Nach den Anstrengungen, die der Tag für alle gehabt hatte, ging man bald nach dem Essen schlafen. Das kleine Dorf lag bald in jenem tiefen, fast weihevollen Schweigen, welches auf dem Lande so ernst und feierlich unter dem Sternenhimmel das Herz zur Andacht stimmt. Die Mädchen, an die geräuschvollen Abende eines öffentlichen Hauses gewöhnt, waren durch diese stille Ruhe eines Abends auf dem Lande eigentümlich bewegt und schliefen unter seltsamen Schauern ein; es war nicht Kälte, die dies hervorrief, sondern das Gefühl der Einsamkeit, das ein unruhiges und verwirrtes Herz so leicht beschleicht.

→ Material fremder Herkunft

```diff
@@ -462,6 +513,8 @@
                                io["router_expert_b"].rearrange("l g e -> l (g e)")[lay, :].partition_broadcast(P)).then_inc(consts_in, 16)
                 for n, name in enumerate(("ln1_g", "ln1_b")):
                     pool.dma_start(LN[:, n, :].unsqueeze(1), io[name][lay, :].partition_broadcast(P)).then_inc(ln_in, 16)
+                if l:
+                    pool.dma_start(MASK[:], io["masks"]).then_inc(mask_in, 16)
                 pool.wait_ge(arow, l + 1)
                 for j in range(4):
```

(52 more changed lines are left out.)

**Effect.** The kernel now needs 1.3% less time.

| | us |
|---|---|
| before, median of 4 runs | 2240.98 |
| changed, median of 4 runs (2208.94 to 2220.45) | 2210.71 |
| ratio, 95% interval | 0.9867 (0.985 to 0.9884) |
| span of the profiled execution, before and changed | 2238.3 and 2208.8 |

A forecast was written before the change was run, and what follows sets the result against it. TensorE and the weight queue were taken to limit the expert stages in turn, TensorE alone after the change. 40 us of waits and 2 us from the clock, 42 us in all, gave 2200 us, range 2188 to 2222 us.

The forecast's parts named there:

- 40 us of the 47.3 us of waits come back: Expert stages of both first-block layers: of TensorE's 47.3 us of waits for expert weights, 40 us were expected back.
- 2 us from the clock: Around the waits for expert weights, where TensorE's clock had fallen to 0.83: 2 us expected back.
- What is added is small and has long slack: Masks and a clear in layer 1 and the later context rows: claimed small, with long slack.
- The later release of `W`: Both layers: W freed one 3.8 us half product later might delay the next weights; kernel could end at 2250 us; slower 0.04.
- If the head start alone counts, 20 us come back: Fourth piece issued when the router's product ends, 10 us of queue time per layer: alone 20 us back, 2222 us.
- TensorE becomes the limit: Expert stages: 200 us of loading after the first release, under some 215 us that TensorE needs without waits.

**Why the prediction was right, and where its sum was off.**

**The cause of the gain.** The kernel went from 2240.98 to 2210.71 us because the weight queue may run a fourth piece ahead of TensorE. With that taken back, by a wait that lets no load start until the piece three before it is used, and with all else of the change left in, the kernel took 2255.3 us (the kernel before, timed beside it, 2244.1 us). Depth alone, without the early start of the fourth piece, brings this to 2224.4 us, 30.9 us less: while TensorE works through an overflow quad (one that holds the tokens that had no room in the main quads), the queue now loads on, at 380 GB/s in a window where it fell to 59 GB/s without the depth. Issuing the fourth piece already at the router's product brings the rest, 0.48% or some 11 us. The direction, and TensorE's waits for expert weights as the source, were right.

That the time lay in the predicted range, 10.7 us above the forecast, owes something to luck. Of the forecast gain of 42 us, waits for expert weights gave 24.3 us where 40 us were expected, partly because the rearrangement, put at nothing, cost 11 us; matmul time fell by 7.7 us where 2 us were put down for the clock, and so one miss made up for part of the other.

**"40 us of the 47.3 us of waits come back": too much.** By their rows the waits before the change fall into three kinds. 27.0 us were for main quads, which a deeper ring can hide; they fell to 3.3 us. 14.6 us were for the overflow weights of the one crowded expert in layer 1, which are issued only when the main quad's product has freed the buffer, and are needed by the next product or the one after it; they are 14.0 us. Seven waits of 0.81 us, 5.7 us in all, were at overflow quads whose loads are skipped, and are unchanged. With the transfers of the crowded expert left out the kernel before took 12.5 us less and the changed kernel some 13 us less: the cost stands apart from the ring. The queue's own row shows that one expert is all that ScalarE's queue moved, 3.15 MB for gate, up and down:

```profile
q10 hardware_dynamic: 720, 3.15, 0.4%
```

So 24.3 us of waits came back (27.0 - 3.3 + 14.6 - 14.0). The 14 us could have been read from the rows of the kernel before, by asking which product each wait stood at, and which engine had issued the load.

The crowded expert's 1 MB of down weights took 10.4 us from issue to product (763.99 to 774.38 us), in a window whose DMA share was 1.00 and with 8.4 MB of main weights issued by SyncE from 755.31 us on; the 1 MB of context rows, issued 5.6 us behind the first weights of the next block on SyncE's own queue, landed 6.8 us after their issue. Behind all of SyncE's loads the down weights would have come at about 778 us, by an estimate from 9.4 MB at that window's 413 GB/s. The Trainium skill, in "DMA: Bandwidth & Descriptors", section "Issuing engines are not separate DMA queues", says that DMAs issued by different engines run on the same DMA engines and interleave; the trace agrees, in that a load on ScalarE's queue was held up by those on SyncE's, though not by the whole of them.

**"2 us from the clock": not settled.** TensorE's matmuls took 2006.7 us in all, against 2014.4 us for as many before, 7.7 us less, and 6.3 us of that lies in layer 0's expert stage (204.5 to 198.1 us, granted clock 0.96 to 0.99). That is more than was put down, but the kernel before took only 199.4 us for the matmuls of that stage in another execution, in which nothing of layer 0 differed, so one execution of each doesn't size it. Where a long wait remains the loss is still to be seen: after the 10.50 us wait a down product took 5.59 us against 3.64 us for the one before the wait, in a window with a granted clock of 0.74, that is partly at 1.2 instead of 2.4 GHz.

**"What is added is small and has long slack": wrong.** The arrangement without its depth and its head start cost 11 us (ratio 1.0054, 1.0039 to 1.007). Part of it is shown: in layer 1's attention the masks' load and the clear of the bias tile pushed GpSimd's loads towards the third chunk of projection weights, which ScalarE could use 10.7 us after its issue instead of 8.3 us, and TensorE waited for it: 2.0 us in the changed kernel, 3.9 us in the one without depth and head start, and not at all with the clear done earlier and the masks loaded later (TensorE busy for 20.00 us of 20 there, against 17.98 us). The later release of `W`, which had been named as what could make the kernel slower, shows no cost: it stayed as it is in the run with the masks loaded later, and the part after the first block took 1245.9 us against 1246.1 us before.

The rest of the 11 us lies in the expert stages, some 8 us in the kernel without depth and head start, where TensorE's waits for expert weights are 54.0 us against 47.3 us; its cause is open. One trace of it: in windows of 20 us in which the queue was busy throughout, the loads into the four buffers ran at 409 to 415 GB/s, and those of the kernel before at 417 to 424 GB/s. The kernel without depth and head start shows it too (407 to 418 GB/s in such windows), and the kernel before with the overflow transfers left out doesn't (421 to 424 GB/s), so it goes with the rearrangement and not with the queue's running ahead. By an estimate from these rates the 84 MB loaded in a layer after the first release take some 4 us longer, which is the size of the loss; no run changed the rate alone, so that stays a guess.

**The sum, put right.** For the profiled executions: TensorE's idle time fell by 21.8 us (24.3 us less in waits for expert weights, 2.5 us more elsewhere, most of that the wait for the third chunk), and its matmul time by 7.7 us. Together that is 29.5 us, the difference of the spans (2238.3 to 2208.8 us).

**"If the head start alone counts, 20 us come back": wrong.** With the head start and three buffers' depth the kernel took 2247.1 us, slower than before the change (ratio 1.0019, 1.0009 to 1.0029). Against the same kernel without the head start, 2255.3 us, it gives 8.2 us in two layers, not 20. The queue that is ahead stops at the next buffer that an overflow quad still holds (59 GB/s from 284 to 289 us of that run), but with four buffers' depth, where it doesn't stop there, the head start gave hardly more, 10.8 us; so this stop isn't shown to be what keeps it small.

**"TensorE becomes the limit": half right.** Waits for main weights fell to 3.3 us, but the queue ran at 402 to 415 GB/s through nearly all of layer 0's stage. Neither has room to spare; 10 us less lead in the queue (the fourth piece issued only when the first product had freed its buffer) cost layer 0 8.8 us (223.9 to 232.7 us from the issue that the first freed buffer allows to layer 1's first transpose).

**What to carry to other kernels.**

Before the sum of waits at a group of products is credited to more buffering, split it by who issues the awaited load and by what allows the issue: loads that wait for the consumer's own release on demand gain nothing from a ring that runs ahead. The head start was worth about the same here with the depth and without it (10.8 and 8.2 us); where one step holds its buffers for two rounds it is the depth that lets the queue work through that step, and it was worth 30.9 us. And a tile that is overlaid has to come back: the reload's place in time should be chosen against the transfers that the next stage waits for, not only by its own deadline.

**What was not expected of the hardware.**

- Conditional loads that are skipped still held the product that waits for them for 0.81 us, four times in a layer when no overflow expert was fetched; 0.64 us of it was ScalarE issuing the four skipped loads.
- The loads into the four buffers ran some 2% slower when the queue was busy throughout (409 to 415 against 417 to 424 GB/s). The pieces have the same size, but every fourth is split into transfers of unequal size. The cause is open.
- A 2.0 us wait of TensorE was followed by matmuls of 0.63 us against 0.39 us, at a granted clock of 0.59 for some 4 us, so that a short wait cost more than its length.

Sobald sie so zu Zweien im Bett lagen, rückten sie eng aneinander, als wollten sie sich gegen das Eindringen der tiefen Ruhe wahren, welche die Erde befangen hielt. Aber Rosa, die in ihrem dunklen Raume ganz allein lag, was sie doch sonst so gar nicht gewohnt war, fühlte sich von seltsamen, ängstlichen Gefühlen bewegt. Sie wälzte sich schlaflos auf ihrem Lager herum als sie plötzlich hinter dem Holzverschlage ihr gegenüber ängstliches Wimmern, wie das Weinen eines Kindes hörte. Sie rief mit leiser Stimme, wer da sei. Ebenso leise antwortete ihr schluchzend die kleine Tochter Rivets, welche bisher gewohnt war im Zimmer ihrer Mutter zu schlafen und jetzt in ihrem engen Verschlage eine furchtbare Angst ausstand.

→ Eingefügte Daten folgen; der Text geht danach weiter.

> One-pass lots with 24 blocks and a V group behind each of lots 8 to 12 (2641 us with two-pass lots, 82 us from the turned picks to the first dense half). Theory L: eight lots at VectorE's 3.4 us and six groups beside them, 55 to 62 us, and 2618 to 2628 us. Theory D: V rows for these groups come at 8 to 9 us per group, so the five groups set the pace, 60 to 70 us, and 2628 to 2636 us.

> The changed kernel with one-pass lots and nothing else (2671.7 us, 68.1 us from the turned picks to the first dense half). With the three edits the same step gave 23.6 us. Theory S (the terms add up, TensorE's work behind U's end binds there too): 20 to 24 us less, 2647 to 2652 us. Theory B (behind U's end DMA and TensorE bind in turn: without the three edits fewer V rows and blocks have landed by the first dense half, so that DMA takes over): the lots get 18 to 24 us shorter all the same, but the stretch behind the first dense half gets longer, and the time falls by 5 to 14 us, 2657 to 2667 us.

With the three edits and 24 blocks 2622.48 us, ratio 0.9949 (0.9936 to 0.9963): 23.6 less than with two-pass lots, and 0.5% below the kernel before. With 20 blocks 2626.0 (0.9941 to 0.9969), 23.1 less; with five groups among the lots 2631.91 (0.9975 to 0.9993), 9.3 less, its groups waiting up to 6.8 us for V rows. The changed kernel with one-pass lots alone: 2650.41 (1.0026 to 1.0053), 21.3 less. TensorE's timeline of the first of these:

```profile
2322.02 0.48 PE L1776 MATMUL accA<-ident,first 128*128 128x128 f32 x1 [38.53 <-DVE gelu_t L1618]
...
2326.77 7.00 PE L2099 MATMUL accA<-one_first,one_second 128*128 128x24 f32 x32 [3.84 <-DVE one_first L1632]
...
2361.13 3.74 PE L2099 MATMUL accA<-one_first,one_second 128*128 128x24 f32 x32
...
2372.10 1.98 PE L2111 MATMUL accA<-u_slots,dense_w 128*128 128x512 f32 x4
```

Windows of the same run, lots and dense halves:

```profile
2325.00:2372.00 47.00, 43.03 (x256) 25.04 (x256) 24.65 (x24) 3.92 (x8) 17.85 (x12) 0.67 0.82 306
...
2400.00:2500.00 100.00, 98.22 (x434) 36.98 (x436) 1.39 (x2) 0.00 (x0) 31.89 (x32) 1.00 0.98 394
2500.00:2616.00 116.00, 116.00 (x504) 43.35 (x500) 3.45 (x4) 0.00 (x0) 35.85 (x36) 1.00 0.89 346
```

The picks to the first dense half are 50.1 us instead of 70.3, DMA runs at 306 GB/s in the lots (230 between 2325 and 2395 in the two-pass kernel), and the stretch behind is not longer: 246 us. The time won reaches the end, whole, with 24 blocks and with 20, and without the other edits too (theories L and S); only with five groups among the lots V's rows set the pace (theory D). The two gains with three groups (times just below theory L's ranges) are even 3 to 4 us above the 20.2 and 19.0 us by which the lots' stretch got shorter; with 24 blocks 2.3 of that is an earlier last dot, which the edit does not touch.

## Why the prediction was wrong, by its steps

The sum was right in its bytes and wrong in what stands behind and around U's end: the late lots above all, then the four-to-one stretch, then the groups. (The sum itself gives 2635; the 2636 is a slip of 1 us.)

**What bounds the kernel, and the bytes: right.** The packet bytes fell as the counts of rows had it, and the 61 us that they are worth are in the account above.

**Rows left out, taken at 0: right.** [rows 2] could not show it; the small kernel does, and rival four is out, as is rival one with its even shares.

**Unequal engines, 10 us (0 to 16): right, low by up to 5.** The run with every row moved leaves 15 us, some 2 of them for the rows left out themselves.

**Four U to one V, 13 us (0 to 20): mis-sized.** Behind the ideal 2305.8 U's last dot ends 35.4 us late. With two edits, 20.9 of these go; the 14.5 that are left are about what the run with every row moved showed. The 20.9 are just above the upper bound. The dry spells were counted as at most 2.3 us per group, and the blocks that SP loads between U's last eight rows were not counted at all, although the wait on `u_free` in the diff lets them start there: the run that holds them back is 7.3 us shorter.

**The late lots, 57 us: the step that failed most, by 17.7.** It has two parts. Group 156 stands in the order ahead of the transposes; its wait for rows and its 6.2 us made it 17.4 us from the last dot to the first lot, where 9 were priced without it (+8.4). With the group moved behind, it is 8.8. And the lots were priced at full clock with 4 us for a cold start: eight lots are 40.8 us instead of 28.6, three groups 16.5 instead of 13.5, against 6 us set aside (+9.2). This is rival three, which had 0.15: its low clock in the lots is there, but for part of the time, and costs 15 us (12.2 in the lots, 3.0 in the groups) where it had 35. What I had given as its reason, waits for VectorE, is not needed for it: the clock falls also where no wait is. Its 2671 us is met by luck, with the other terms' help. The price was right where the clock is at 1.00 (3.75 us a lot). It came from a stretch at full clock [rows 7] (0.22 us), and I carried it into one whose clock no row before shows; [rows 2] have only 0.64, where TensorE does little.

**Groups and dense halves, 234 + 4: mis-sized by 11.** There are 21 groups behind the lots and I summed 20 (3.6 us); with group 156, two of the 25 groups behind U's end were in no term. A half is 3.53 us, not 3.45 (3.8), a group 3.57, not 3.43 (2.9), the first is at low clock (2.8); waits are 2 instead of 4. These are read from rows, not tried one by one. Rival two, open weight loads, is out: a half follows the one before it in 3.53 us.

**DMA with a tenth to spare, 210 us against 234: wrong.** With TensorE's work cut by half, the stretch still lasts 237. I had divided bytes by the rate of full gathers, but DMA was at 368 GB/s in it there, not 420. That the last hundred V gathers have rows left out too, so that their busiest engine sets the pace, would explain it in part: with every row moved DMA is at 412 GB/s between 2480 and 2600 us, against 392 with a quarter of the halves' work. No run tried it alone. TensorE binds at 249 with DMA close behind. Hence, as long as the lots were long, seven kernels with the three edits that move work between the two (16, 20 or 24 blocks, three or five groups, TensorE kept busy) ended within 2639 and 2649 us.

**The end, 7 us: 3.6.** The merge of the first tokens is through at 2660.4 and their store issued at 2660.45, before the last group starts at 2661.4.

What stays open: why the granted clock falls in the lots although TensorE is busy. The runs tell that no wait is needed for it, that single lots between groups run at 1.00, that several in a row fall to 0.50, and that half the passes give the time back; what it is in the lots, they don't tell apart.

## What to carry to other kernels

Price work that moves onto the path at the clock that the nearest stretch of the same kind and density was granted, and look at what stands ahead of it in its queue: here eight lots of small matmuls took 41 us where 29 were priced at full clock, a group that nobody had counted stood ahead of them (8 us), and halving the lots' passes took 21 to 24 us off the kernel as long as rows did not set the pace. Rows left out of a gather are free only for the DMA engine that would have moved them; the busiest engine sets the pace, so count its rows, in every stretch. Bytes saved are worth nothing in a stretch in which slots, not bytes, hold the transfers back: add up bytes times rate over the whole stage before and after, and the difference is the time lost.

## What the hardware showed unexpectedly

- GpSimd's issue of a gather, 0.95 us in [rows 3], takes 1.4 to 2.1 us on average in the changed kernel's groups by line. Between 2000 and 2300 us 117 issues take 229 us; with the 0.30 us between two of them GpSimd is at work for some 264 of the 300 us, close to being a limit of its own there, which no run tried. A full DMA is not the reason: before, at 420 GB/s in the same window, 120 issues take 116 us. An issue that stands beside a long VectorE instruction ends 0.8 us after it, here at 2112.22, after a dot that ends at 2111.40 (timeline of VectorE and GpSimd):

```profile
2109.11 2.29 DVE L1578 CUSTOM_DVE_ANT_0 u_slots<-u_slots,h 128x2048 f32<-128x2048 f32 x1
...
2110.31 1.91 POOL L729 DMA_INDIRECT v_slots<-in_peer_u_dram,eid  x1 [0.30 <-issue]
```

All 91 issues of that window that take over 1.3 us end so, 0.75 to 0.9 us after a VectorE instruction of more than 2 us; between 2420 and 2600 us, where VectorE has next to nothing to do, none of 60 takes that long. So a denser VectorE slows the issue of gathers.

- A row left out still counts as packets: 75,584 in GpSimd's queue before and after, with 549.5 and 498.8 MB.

Rosa stand von Mitleid bewegt auf und ging leise, um niemand zu wecken zu dem Kinde herüber. Sie holte es in ihr warmes Bett, drückte es unter zärtlichen Umarmungen an sich und schläferte es mit ihren stürmischen Liebkosungen ein, worauf sie selbst ruhiger wurde und endlich den Schlaf fand. Bis zum Morgen ruhte das Gesicht der Kommunikantin an der blossen Schulter der Prostituierten.
Seit fünf Uhr, der Stunde des »Angelus«, läutete die kleine Glocke der Kirche mit aller Kraft und weckte schliesslich alle diese Damen auf, welche gewohnt waren bis in den hohen Tag hinein zu schlafen, um die Erholung von anstrengenden Nächten zu finden.